What is expected:
Once you reach the line containing "- i. The strip" in the data below, restate each line word for word up to and including the one containing "is computed from".

Source material:
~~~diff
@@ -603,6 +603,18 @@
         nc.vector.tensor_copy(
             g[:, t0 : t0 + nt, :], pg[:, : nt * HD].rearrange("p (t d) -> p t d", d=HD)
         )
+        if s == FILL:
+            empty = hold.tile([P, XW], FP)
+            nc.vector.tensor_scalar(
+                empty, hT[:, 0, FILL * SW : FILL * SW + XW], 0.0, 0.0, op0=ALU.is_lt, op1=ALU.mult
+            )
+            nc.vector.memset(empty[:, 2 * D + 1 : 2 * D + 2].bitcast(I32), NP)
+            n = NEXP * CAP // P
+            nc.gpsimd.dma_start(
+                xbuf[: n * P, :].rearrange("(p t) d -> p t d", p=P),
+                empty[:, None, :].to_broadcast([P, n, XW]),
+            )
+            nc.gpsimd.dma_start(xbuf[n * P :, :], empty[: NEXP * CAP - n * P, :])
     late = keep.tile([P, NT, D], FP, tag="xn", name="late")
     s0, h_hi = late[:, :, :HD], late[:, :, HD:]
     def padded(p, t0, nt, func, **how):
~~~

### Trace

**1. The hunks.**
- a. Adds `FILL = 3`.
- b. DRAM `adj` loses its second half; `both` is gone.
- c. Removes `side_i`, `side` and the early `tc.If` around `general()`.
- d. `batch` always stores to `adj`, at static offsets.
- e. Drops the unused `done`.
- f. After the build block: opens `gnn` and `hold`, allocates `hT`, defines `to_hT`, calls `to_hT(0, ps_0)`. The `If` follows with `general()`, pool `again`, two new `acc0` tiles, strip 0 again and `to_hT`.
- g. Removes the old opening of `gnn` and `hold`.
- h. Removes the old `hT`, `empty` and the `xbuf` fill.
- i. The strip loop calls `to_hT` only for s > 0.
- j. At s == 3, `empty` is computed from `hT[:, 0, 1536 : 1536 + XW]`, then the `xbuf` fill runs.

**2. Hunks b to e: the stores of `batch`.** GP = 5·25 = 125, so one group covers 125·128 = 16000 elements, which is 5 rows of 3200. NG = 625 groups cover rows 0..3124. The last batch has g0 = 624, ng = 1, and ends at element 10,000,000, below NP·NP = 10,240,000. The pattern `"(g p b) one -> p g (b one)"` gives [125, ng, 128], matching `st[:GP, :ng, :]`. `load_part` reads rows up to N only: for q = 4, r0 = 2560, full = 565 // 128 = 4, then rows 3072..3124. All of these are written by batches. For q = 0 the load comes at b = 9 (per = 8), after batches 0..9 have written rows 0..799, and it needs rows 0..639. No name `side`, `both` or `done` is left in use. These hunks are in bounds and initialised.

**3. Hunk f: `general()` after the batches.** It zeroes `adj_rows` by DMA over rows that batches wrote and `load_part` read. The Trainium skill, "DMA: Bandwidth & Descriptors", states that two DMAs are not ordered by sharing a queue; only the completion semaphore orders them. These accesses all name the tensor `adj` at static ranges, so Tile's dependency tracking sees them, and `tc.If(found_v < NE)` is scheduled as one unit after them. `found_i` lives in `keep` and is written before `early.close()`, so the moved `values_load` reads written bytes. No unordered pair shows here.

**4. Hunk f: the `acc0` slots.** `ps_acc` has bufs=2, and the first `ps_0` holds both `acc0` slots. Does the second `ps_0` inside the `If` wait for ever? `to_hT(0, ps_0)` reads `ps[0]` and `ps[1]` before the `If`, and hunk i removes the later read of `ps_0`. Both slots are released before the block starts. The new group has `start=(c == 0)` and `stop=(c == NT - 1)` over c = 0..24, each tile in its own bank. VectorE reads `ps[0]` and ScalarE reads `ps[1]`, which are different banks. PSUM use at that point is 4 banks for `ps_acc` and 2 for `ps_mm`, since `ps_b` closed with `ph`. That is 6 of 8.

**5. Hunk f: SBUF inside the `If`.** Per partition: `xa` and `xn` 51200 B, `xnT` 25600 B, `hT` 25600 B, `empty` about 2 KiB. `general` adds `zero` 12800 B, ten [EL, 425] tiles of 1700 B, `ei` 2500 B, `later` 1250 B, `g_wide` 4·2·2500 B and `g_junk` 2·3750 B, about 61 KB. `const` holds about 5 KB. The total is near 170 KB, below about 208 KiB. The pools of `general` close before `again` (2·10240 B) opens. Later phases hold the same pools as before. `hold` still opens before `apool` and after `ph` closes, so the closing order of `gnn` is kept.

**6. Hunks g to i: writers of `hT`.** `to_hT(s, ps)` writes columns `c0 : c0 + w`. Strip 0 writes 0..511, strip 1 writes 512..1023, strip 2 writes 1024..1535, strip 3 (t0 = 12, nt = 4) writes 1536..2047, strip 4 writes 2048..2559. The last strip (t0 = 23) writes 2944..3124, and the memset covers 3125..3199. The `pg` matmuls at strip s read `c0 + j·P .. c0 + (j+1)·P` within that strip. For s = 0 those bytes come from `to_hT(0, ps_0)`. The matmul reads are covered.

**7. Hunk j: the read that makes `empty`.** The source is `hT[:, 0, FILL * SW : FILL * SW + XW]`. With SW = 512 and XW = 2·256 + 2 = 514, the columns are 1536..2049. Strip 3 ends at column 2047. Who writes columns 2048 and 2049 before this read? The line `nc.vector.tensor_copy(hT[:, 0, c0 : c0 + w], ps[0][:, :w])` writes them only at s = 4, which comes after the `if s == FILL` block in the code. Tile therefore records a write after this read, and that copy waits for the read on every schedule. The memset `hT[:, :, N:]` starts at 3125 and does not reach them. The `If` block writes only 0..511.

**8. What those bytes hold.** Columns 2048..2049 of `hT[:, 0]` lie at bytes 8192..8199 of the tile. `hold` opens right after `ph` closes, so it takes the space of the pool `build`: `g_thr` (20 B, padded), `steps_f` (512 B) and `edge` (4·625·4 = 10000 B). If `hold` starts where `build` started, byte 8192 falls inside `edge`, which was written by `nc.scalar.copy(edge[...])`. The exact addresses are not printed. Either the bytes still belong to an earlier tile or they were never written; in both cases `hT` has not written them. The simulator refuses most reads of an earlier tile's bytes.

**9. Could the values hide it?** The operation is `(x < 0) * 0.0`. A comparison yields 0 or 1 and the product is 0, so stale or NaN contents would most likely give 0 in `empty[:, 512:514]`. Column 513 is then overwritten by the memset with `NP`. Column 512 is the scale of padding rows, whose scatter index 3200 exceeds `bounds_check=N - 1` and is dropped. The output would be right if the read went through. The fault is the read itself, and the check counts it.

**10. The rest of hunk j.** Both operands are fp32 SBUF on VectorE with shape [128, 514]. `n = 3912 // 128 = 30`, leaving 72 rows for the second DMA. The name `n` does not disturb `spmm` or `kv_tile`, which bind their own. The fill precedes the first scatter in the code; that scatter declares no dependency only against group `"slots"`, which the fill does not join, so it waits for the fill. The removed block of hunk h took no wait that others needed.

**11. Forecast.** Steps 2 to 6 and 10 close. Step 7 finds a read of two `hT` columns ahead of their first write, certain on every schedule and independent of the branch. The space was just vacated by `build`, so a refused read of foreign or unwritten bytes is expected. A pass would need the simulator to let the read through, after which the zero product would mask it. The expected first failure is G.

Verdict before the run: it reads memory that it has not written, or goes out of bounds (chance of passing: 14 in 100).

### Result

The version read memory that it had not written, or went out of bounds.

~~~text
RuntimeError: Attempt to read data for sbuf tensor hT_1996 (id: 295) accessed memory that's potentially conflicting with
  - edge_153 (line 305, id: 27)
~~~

Written response:
- i. The strip loop calls `to_hT` only for s > 0.
- j. At s == 3, `empty` is computed from `hT[:, 0, 1536 : 1536 + XW]`, then the `xbuf` fill runs.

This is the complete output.